Problem to solve
Could you copy each line of the entries that contains "contiguous"?

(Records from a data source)
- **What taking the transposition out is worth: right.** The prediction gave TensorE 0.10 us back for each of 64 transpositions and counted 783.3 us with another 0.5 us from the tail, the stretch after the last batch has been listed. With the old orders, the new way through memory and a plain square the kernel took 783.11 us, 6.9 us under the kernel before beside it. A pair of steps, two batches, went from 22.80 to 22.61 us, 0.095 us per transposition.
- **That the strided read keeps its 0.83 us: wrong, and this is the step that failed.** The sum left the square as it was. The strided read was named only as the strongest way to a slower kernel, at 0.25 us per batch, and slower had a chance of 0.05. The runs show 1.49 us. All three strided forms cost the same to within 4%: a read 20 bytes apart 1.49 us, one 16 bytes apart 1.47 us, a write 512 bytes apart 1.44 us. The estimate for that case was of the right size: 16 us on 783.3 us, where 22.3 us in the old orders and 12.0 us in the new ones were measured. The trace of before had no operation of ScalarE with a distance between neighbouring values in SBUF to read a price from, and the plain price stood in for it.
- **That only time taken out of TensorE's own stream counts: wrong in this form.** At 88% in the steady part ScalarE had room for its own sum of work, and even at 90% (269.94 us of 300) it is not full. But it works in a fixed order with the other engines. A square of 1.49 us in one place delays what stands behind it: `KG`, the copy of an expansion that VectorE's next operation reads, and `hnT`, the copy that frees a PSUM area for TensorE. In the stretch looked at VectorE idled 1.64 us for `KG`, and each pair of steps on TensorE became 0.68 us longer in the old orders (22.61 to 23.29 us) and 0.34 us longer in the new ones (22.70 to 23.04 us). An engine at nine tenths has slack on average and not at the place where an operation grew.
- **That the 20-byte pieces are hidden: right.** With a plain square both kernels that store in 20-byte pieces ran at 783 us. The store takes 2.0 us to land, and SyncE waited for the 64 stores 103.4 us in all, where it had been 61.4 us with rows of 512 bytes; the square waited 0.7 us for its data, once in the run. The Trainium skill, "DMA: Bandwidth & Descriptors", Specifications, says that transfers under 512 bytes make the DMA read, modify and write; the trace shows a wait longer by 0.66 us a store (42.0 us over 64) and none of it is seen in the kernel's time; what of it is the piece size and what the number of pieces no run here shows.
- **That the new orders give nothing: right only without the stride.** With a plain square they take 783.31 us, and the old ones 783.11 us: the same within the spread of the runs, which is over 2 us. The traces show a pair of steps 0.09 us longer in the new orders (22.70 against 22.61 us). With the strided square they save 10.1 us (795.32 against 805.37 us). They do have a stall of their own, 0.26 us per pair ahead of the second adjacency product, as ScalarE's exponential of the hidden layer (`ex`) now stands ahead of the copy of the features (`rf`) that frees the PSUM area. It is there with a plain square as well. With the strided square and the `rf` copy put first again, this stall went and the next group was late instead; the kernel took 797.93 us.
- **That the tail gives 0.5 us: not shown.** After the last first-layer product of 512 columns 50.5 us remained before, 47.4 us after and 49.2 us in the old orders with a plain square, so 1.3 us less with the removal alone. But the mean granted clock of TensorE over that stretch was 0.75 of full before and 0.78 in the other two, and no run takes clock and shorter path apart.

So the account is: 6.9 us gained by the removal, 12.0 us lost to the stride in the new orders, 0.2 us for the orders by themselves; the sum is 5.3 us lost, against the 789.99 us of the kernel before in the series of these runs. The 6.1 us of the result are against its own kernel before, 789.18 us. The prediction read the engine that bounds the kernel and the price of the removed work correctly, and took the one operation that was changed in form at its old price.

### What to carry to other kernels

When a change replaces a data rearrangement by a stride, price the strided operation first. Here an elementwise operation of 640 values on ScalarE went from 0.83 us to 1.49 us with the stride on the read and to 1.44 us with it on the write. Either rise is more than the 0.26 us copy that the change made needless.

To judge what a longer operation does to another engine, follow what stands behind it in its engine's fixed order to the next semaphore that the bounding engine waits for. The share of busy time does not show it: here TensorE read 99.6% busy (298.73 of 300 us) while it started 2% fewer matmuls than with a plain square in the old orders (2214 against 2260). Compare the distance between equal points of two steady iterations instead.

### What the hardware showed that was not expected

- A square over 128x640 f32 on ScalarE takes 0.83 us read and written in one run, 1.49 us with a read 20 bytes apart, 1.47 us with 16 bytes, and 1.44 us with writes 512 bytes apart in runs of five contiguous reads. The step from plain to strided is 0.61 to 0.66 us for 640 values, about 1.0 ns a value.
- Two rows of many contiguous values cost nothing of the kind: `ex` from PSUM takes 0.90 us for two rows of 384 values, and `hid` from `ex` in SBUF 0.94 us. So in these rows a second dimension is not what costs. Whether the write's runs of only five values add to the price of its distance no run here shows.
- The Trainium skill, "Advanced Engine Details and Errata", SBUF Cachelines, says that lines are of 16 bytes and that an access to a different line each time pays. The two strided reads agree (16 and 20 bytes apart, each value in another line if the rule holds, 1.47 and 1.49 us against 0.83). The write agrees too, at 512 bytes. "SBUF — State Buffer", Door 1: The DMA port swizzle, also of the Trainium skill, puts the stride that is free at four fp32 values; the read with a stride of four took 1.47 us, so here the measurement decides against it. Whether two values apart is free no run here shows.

Task output
- A square over 128x640 f32 on ScalarE takes 0.83 us read and written in one run, 1.49 us with a read 20 bytes apart, 1.47 us with 16 bytes, and 1.44 us with writes 512 bytes apart in runs of five contiguous reads. The step from plain to strided is 0.61 to 0.66 us for 640 values, about 1.0 ns a value.
- Two rows of many contiguous values cost nothing of the kind: `ex` from PSUM takes 0.90 us for two rows of 384 values, and `hid` from `ex` in SBUF 0.94 us. So in these rows a second dimension is not what costs. Whether the write's runs of only five values add to the price of its distance no run here shows.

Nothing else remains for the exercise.